Congress spares feds from online disclosure
Repeal of part of the STOCK Act passes with no fanfare, little explanation.
With no debate, the Senate and House moved quickly this week to pass legislation that repeals a key part of a law enacted a year ago that was intended to increase financial disclosure by senior federal employees. The step had been urged by a private report issued two weeks ago, which concluded that the new requirements would pose a national security risk for some employees.
The repeal effort was approved with a notable lack of disclosure: no committee action or advance notice of floor action by leaders in the Senate or House. In each chamber, the week's scheduled legislative action already had been concluded before passage of the measure that strikes the new rules, which have stirred intense private objections by many legislative and executive branch senior aides.
The Senate approved the bill late on April 11 when Sen.

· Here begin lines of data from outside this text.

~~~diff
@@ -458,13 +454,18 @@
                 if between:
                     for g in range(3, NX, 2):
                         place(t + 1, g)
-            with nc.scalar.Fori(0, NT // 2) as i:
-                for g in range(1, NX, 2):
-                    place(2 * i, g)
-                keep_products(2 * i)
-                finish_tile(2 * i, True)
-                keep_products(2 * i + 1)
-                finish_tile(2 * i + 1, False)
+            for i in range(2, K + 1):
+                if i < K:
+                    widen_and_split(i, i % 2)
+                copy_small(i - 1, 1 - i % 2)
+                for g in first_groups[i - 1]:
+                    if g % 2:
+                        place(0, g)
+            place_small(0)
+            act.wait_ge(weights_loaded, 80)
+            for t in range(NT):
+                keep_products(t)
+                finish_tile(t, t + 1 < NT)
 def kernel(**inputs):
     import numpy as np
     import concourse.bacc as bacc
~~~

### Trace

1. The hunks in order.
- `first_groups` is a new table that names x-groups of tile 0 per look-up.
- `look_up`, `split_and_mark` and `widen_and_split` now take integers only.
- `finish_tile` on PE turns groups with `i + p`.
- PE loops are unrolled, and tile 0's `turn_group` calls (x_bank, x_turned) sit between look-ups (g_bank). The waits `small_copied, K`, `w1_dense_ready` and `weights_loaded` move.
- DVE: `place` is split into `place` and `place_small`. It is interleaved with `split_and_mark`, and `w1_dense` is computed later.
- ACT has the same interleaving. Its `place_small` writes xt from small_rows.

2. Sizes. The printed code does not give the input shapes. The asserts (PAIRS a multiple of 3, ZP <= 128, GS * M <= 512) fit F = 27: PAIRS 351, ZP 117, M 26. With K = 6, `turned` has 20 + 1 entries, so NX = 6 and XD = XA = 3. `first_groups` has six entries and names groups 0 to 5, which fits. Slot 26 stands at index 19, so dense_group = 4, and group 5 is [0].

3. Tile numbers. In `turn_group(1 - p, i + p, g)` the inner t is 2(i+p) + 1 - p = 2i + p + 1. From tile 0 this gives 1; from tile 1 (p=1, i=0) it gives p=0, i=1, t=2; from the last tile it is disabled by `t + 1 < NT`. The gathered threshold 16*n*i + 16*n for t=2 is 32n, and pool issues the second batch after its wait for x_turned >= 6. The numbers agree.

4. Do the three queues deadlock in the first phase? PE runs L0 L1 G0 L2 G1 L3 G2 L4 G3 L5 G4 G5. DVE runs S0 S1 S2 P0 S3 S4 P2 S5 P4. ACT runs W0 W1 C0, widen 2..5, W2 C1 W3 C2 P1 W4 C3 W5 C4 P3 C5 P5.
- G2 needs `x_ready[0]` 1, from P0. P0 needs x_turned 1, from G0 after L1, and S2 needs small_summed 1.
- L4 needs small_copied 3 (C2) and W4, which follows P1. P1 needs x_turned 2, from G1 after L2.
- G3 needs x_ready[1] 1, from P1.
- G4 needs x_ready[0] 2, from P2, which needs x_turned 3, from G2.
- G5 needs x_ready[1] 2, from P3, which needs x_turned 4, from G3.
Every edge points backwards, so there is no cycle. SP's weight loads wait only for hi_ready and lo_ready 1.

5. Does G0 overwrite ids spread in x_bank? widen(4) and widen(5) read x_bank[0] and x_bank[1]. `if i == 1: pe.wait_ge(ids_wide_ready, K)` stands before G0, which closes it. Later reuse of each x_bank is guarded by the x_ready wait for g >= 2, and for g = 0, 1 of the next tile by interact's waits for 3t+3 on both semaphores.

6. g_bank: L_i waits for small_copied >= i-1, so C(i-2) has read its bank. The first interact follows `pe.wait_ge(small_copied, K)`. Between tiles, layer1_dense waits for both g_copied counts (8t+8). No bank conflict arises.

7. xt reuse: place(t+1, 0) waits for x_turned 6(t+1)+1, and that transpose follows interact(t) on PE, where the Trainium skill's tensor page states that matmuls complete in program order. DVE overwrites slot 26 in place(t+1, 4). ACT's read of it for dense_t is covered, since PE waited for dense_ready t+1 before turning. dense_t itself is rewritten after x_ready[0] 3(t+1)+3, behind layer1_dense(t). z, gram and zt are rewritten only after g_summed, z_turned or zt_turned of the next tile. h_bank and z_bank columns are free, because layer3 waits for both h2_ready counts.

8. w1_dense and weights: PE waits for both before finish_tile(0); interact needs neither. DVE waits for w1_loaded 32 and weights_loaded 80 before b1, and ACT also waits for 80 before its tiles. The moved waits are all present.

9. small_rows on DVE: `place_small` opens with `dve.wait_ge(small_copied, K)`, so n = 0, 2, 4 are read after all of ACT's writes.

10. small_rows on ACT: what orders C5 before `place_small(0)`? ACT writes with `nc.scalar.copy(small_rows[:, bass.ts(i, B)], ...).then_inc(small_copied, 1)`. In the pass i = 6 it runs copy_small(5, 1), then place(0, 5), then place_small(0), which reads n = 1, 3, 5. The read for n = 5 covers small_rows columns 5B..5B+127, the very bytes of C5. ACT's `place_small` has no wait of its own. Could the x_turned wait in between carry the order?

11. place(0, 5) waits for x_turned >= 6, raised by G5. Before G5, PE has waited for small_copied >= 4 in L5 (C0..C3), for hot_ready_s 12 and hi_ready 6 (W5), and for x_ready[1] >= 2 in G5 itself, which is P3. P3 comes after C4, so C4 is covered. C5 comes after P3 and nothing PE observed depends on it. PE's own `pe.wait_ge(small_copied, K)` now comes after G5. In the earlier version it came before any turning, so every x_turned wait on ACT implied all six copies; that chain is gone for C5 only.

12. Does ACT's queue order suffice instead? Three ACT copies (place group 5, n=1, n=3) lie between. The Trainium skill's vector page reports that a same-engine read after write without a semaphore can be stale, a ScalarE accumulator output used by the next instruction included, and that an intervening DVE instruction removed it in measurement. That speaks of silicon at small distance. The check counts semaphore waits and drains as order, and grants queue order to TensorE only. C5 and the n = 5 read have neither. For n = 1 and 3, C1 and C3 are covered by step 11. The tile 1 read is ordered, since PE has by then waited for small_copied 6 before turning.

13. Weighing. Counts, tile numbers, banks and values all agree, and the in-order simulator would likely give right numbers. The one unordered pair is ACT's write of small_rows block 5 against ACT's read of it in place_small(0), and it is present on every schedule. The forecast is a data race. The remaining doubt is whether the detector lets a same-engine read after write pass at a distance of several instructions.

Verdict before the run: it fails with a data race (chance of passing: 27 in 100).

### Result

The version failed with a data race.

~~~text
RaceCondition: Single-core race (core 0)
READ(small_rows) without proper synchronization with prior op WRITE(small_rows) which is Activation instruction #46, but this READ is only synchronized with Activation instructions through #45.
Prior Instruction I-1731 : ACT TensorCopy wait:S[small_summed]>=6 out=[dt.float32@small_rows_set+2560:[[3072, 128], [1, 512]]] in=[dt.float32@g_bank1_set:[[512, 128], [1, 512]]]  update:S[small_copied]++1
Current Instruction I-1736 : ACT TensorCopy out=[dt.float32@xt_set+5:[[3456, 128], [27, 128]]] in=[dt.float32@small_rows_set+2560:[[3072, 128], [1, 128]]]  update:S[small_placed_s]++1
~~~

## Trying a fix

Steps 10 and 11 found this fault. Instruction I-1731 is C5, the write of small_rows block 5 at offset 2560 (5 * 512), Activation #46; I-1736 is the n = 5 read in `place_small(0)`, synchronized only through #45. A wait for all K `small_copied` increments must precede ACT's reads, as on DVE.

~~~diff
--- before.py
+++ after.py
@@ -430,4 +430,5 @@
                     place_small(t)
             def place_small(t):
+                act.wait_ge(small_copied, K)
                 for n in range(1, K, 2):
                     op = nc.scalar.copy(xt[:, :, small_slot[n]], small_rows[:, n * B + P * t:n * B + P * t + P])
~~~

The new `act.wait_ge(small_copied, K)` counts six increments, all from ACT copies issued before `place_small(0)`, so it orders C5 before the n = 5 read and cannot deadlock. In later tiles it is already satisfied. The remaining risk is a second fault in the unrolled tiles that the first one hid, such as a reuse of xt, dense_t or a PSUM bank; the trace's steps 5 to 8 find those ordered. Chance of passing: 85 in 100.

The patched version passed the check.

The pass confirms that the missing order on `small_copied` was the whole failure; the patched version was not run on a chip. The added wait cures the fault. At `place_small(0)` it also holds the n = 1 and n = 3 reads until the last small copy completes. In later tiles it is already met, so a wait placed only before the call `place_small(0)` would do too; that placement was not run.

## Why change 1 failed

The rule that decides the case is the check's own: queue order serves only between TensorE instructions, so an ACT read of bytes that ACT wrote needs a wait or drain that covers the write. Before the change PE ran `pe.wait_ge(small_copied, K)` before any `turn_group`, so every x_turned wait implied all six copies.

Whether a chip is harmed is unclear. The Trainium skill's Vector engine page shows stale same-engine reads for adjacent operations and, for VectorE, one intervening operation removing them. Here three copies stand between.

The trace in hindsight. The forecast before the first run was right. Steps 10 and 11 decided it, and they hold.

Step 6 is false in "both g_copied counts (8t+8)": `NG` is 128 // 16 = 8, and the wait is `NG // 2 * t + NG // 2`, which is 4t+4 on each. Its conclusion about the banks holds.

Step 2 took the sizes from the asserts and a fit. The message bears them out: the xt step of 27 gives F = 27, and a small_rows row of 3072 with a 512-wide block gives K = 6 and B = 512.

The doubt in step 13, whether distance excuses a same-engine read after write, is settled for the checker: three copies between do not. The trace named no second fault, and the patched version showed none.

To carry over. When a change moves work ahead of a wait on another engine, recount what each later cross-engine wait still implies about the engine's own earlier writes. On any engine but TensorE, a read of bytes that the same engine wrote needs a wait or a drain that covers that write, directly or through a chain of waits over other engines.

Christopher Coons, (D-Del.), acting on behalf of Senate leaders, called up the measure that had been introduced earlier that day. He offered no explanation of the bill, which includes complex parliamentary details.

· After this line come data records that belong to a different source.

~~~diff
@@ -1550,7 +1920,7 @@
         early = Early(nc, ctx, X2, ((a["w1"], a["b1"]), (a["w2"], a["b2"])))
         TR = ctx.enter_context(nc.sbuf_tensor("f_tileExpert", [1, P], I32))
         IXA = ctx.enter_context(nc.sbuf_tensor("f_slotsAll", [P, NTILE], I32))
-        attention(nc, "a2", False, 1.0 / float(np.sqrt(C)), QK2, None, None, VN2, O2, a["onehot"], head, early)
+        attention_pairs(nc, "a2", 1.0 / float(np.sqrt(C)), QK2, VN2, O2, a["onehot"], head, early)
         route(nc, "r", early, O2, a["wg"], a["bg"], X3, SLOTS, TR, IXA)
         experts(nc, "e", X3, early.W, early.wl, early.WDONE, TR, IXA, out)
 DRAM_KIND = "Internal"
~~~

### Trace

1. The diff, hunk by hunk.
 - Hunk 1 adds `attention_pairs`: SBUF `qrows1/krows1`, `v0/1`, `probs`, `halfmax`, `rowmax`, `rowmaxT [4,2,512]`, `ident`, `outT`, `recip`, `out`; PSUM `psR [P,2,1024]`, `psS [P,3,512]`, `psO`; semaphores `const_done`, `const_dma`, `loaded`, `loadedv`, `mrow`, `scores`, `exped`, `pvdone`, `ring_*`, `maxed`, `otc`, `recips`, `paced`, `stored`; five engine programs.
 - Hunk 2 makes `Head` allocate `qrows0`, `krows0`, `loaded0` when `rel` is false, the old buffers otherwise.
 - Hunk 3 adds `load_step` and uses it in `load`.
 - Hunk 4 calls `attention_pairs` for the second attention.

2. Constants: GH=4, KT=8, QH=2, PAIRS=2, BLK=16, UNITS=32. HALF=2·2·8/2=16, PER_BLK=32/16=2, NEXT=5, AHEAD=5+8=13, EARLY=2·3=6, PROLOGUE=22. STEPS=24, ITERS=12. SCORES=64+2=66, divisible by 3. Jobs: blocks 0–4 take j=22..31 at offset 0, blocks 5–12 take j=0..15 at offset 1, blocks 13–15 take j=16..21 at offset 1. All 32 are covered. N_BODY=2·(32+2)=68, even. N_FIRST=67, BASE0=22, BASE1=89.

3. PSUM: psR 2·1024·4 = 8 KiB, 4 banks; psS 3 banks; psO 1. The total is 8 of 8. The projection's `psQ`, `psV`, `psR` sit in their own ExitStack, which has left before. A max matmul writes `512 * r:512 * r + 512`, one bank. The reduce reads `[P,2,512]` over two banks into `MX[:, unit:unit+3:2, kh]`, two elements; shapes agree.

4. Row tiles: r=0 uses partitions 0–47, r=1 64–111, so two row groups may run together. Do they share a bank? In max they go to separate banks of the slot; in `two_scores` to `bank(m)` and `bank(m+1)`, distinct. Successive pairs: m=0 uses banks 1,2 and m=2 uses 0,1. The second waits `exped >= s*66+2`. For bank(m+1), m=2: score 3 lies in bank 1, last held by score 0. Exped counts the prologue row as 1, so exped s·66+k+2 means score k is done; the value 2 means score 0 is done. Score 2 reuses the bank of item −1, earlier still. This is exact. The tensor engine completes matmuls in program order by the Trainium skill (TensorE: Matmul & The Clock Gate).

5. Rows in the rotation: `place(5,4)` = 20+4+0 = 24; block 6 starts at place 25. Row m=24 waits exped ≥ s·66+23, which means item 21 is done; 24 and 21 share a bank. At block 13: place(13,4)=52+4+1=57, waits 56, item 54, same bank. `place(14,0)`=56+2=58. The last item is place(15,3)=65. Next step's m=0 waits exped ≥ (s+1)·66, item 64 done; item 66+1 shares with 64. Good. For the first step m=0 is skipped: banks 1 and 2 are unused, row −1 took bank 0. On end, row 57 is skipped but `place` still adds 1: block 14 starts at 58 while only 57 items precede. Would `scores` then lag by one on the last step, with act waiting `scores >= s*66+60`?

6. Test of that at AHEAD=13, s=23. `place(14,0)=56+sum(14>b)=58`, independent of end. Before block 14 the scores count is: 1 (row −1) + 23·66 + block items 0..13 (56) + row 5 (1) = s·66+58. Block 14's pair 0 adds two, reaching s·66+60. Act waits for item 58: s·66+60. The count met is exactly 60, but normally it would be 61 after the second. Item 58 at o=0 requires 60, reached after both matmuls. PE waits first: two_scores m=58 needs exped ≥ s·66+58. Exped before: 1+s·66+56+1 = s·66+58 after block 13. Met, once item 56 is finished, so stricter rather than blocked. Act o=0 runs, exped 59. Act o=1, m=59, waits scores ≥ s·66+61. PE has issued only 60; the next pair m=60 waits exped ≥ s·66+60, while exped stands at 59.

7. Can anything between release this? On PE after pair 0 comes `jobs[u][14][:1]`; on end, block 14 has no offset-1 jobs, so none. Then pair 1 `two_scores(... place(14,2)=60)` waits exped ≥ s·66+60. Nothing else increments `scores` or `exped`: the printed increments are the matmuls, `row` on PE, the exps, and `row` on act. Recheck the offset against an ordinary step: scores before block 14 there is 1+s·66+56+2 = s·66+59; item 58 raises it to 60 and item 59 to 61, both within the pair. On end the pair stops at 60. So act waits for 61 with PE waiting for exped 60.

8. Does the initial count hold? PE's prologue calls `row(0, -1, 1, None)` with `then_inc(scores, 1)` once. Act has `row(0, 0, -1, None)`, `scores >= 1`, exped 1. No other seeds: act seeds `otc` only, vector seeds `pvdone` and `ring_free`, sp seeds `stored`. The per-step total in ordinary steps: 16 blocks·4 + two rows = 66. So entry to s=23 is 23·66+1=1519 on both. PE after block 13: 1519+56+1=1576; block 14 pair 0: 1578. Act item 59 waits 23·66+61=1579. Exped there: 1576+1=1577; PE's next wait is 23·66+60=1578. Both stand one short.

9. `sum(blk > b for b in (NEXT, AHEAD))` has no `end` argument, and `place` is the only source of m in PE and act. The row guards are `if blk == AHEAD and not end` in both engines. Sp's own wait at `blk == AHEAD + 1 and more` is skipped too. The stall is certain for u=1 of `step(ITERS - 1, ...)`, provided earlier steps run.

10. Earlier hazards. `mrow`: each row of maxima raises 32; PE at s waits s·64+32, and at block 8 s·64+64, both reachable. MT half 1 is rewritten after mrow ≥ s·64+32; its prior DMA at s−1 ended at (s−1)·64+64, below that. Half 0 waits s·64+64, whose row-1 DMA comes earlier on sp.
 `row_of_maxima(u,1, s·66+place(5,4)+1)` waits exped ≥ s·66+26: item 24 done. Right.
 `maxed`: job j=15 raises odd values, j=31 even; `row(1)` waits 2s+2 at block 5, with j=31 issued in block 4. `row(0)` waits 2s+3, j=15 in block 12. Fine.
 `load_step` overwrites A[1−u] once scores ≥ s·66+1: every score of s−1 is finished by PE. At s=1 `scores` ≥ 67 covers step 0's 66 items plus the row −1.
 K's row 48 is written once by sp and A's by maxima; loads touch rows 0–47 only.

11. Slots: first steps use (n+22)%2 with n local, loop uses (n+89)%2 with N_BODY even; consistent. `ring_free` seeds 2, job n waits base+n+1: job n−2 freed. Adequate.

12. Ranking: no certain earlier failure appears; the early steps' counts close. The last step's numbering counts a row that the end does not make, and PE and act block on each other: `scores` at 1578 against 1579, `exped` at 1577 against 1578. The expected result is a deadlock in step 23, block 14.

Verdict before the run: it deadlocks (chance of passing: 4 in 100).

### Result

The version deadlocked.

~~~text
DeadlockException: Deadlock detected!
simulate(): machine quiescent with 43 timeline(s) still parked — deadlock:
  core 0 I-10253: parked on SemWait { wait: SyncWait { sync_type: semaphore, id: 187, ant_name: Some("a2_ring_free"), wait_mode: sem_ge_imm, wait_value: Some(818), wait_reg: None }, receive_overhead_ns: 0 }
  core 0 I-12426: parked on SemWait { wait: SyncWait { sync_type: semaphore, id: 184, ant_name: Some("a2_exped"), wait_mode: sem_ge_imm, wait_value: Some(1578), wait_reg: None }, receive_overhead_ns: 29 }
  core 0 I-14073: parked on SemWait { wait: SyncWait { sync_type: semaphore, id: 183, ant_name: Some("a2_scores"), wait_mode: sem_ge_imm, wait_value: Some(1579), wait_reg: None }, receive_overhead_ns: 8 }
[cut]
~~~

The bill largely waived the requirement for on-line posting of financial transactions, which was included in the Stop Trading on Congressional Knowledge (STOCK) Act—a Senate-initiated bill that was passed overwhelmingly by both chambers. According to the measure, the only persons who would remain covered by the disclosure requirement are the President, Vice President, presidential nominees, members of Congress, and candidates for Congress.
The House passed the bill at noon on April 12; no lawmaker spoke about the measure, according to the daily proceedings that are reliably maintained by the House press gallery. President Obama presumably will sign the measure prior to the scheduled April 15 deadline when the new rules would take effect. The bill would not affect other provisions of the STOCK Act that impose other financial disclosure requirements, including restrictions on insider trading, but without Internet posting.
Sponsors of the proposal last year described the STOCK Act as a measure to "restore the public's confidence in Congress." That law—which was expanded to cover top employees throughout federal agencies--was triggered by a report by CBS News' "60 Minutes" that described rampant insider trading by members of Congress.
But the March 28 report of the National Academy of Public Administration concluded after a four-month private study with dozens of interviews that its requirements "impose unwarranted risk to national security and law enforcement, as well as threaten agency missions, individual safety and privacy."